* WORKING DATA
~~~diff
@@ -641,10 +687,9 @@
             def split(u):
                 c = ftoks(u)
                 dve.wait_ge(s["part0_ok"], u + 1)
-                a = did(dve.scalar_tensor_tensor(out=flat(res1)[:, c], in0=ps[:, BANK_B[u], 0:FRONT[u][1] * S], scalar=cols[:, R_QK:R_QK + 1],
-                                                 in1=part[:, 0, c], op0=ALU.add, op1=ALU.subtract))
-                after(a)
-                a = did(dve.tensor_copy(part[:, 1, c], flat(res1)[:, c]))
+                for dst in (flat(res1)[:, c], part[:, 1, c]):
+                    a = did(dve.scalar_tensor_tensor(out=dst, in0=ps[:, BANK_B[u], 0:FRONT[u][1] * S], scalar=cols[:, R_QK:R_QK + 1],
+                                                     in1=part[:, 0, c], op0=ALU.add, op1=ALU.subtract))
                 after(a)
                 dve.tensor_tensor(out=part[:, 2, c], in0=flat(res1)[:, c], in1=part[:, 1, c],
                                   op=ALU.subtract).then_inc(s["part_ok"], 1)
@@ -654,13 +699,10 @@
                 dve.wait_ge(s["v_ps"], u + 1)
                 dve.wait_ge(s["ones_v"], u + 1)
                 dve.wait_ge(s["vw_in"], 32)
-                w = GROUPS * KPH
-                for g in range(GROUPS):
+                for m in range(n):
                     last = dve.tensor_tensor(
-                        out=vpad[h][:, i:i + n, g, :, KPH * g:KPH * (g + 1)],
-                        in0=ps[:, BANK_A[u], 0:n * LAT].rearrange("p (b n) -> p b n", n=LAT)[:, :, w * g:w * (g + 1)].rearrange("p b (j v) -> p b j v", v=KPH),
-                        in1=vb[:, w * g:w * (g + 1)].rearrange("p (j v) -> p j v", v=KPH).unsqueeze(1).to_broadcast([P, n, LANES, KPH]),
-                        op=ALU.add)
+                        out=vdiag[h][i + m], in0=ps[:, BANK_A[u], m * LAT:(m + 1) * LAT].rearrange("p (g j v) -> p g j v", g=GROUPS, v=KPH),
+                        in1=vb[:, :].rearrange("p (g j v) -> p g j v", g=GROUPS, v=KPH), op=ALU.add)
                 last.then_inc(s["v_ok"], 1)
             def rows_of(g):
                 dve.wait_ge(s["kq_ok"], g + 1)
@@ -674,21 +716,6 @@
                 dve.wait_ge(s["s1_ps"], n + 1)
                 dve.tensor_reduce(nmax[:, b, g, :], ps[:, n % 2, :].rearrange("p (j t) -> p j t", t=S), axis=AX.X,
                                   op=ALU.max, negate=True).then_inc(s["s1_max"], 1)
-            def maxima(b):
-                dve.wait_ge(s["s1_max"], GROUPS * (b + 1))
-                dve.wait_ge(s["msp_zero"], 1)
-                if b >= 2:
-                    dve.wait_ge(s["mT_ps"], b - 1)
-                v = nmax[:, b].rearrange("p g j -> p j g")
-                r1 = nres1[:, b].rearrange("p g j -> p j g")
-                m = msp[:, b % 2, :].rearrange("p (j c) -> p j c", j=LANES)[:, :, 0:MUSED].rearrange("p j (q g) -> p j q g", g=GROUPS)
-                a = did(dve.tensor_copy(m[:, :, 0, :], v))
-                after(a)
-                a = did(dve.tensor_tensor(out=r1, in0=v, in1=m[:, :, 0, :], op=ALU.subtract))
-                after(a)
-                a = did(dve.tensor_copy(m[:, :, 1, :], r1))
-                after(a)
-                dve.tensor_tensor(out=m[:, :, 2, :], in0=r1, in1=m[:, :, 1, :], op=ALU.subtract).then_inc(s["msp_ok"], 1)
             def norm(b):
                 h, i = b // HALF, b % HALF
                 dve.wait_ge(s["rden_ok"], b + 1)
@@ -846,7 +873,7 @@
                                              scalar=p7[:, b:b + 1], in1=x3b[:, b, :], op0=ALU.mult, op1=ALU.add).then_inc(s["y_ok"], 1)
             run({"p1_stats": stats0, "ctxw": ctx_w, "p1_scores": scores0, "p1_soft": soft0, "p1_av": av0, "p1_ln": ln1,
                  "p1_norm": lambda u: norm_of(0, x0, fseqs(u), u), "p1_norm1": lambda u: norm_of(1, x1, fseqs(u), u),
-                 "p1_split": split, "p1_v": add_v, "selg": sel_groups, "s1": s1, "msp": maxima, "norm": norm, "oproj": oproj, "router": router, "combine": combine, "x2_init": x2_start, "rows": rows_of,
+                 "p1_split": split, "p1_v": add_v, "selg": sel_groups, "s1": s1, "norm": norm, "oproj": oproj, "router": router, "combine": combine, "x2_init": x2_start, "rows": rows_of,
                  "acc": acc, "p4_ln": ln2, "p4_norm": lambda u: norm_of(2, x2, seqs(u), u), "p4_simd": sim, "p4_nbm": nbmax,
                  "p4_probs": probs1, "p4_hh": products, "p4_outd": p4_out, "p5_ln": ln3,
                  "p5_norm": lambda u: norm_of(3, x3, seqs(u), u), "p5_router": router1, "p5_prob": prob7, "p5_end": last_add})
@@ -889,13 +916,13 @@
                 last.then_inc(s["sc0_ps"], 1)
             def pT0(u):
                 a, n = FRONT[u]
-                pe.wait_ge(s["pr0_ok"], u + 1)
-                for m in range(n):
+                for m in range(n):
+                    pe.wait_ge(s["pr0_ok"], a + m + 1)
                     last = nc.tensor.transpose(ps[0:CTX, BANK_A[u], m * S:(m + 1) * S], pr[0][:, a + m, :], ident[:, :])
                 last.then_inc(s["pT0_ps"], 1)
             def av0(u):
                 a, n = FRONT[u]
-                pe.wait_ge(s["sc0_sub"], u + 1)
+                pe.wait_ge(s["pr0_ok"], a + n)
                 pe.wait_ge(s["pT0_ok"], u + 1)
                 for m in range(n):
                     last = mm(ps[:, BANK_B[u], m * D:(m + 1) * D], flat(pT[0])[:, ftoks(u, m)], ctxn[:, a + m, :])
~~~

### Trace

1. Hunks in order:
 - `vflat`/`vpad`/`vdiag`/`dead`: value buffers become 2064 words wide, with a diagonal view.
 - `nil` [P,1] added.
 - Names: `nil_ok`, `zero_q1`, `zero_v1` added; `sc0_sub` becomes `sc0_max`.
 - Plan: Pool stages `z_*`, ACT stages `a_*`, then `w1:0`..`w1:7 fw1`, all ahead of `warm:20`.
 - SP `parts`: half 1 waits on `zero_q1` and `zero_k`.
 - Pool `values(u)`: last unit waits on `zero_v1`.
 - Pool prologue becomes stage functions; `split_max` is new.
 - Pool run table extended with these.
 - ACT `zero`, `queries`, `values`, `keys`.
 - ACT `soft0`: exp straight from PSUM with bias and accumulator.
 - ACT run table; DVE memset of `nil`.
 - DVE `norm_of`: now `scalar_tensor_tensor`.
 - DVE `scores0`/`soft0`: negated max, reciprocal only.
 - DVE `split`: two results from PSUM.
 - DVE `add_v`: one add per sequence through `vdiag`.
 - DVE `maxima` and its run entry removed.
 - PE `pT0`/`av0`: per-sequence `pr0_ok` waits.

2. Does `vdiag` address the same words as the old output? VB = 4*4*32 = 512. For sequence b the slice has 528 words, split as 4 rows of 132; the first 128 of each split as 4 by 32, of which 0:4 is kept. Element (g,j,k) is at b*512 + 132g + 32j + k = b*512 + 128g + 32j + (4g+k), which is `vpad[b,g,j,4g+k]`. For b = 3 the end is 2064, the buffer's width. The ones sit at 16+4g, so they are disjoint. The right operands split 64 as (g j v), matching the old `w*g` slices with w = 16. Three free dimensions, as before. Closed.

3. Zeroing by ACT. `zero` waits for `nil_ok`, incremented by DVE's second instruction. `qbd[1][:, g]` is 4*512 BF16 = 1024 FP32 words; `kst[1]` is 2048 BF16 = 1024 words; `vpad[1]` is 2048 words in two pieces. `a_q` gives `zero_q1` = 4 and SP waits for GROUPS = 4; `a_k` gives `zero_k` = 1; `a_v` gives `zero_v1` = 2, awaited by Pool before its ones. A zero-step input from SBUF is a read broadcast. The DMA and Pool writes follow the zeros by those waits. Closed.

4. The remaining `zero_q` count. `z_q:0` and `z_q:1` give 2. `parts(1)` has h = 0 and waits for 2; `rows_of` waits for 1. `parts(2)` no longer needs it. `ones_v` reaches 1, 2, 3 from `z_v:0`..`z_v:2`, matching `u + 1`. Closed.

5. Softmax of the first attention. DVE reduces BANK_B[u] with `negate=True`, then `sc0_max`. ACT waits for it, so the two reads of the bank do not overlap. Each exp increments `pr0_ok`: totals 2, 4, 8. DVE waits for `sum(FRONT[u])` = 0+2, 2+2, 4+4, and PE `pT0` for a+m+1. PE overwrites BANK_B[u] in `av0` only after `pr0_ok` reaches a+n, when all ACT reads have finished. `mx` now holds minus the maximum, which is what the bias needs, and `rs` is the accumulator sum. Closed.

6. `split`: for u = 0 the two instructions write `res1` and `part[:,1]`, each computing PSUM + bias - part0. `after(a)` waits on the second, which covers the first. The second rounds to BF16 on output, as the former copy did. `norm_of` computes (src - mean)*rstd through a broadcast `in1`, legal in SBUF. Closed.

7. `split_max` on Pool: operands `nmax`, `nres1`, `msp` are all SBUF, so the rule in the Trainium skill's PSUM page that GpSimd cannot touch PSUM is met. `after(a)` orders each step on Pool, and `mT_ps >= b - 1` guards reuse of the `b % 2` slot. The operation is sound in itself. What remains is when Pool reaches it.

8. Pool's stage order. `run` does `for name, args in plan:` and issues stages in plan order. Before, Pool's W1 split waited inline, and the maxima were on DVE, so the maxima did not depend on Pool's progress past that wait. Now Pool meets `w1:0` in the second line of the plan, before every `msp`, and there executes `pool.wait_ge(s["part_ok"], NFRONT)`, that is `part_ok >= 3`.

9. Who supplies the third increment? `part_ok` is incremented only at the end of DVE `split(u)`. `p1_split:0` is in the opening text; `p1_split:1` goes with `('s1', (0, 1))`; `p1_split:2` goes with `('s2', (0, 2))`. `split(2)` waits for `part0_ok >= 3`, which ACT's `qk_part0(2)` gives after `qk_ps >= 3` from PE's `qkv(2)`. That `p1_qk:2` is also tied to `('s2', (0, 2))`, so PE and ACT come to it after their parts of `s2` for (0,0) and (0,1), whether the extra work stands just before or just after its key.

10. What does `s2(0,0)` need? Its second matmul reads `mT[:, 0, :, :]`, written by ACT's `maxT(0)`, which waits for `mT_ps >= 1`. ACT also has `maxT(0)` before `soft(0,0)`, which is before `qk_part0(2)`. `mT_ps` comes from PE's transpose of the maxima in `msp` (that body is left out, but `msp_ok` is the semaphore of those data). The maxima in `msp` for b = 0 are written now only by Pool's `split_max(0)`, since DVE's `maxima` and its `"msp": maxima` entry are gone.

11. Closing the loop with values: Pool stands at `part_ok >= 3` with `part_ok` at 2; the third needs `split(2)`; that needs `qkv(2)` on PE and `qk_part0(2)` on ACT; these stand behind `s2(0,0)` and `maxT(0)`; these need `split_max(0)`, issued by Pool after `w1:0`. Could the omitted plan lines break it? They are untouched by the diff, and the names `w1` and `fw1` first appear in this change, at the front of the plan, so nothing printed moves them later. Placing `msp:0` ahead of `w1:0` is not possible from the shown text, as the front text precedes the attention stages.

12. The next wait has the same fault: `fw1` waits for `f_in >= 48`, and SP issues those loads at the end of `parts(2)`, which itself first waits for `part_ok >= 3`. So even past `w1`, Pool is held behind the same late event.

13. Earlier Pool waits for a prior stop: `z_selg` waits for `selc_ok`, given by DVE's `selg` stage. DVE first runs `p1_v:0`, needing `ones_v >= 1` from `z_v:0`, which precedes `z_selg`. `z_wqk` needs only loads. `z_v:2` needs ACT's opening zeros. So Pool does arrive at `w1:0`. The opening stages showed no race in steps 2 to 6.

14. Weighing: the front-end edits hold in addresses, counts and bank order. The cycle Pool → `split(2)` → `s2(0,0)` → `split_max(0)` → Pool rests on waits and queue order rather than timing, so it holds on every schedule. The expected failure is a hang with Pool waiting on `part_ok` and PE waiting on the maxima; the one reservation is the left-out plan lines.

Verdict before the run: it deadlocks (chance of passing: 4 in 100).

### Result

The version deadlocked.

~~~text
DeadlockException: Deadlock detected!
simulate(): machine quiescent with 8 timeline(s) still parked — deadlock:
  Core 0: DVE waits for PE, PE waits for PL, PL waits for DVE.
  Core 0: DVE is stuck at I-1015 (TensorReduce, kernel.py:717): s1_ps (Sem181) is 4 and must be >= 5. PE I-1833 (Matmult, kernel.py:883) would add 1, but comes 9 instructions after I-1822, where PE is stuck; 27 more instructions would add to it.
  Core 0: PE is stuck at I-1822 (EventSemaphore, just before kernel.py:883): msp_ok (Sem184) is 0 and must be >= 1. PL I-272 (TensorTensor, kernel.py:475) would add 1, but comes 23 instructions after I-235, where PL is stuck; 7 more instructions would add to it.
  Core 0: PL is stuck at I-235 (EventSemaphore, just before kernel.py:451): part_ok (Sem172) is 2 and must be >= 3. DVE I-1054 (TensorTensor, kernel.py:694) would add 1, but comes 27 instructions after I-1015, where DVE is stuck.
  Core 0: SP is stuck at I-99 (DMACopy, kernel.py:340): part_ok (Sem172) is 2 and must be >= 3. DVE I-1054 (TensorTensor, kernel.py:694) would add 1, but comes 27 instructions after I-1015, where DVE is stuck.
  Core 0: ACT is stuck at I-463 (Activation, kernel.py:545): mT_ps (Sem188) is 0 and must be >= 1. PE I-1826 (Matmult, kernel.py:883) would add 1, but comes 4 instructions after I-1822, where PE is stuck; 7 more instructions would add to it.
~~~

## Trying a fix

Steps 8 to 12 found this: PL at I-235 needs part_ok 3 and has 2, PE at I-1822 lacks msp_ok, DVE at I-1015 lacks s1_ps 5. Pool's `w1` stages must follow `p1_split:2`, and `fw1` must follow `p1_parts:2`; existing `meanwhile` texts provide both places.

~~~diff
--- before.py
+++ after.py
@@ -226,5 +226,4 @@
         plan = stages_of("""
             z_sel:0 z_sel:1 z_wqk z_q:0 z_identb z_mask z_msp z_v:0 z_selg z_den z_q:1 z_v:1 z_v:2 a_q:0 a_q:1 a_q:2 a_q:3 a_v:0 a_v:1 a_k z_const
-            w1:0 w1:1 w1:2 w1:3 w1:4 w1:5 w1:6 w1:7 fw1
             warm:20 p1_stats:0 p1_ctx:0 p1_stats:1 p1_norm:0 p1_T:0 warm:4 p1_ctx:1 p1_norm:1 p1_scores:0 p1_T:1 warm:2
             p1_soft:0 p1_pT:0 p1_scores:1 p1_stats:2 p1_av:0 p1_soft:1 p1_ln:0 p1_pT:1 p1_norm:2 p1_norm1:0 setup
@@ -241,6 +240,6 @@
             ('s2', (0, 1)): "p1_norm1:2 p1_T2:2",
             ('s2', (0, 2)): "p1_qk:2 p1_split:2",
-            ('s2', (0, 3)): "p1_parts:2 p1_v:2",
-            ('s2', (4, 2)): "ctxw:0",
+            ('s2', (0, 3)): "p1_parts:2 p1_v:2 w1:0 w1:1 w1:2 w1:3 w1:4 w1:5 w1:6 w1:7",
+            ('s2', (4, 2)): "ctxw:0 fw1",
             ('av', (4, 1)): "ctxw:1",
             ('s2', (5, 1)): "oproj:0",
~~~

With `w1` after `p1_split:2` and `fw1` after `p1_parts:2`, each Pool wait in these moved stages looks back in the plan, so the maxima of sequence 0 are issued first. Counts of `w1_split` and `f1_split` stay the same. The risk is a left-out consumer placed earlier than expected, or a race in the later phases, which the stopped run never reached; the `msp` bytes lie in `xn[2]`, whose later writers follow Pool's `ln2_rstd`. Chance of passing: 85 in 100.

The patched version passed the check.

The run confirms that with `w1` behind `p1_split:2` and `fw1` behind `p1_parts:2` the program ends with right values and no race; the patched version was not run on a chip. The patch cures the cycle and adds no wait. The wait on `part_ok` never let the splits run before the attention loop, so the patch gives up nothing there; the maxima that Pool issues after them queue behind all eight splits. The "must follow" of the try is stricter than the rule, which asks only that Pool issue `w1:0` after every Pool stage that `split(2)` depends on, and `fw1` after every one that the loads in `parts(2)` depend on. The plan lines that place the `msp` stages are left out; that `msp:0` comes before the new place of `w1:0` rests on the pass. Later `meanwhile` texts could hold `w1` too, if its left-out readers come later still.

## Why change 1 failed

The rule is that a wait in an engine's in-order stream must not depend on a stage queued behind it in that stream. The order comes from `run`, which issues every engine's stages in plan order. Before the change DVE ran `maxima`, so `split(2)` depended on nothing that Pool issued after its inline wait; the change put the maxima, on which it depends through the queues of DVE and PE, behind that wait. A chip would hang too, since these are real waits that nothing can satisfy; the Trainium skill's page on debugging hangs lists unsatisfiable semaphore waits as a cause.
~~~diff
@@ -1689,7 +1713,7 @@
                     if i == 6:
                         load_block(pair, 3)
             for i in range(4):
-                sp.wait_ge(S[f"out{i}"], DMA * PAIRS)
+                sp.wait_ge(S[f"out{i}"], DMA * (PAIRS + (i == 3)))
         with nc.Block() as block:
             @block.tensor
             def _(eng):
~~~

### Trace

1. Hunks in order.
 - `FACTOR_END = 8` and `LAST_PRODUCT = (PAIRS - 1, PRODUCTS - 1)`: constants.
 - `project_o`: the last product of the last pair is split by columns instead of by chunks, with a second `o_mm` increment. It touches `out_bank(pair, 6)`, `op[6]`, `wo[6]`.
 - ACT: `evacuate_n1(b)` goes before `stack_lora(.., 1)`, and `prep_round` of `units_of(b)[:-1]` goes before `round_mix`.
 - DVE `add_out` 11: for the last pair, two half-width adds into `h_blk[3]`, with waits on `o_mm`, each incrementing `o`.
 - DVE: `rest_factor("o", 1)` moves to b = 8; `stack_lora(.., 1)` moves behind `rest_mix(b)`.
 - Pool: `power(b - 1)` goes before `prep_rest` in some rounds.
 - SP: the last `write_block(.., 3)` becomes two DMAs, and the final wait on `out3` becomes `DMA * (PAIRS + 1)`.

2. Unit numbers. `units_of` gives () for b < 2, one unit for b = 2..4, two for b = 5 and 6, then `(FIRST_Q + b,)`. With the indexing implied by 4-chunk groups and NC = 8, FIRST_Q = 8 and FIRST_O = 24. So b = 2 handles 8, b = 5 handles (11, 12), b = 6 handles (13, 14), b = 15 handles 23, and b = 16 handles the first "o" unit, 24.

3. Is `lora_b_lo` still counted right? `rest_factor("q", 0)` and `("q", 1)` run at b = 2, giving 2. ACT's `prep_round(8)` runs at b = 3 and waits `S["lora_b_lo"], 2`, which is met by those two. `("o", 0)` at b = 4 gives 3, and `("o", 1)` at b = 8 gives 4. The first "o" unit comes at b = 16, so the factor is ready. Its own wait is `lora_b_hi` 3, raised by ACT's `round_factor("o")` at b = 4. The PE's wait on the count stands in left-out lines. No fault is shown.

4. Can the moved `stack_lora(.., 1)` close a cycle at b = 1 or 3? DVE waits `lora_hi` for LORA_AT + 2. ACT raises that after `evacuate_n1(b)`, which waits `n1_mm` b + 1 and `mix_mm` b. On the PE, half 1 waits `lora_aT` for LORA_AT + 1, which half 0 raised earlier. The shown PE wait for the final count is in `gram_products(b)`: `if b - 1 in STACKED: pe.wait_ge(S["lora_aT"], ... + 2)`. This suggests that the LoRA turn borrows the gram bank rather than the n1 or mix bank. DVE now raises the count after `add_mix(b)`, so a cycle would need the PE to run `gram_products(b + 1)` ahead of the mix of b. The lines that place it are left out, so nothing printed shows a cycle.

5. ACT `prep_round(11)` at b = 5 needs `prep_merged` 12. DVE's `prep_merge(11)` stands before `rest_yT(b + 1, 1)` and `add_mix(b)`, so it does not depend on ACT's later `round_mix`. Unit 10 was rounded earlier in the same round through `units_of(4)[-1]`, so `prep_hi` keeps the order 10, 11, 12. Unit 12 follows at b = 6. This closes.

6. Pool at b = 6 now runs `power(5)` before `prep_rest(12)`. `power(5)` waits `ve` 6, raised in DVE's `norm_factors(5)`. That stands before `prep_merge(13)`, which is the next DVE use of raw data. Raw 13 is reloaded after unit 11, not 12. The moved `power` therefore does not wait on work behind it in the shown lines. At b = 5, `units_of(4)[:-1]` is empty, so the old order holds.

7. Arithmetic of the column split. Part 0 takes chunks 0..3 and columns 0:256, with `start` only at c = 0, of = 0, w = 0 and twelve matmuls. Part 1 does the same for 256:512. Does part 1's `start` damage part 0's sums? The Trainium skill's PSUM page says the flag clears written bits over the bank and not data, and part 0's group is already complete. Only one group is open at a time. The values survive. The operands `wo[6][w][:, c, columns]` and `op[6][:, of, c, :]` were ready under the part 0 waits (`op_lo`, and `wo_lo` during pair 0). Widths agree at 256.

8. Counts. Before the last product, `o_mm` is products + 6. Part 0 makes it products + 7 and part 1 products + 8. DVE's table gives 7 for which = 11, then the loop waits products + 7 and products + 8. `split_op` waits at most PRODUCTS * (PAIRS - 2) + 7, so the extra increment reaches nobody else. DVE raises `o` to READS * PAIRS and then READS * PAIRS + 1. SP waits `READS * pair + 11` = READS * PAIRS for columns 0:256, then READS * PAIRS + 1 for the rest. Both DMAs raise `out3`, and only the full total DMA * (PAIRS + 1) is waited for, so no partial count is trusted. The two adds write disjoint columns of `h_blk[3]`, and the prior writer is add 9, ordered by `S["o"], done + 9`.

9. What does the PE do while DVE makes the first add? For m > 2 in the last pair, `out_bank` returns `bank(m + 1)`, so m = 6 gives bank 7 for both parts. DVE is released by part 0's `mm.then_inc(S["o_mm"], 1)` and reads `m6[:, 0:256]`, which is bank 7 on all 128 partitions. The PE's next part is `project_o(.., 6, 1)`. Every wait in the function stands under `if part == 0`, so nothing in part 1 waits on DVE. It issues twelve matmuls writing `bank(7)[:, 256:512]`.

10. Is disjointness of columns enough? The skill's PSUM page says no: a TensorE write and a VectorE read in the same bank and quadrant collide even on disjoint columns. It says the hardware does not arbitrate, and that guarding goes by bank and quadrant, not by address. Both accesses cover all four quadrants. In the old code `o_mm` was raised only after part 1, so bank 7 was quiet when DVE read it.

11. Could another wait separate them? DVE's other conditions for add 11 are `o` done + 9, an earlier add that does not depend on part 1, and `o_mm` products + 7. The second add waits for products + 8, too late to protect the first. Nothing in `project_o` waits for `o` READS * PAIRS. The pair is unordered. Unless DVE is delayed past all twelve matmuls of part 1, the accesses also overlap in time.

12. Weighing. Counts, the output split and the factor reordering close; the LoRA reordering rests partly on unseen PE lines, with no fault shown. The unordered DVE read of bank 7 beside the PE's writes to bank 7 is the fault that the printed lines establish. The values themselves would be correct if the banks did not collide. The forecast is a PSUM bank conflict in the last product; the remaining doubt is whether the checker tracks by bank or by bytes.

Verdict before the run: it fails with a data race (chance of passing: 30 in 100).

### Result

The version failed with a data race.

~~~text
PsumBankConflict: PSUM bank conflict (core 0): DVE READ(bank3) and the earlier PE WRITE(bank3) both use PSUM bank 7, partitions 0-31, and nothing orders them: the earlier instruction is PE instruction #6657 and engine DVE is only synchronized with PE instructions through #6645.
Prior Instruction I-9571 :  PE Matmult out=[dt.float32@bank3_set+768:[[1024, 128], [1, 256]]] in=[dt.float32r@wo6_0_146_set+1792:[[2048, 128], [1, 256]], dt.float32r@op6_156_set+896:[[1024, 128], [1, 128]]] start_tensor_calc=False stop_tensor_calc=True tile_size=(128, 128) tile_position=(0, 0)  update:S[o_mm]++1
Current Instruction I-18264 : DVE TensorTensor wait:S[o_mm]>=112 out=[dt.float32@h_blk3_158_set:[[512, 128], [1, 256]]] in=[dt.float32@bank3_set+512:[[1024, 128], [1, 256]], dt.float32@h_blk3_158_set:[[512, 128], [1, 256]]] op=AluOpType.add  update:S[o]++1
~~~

* ACTIVITY
What is wanted is a copy of every line in the listing that includes the word "itself".

* EXERCISE OUTPUT
7. `split_max` on Pool: operands `nmax`, `nres1`, `msp` are all SBUF, so the rule in the Trainium skill's PSUM page that GpSimd cannot touch PSUM is met. `after(a)` orders each step on Pool, and `mT_ps >= b - 1` guards reuse of the `b % 2` slot. The operation is sound in itself. What remains is when Pool reaches it.
12. The next wait has the same fault: `fw1` waits for `f_in >= 48`, and SP issues those loads at the end of `parts(2)`, which itself first waits for `part_ok >= 3`. So even past `w1`, Pool is held behind the same late event.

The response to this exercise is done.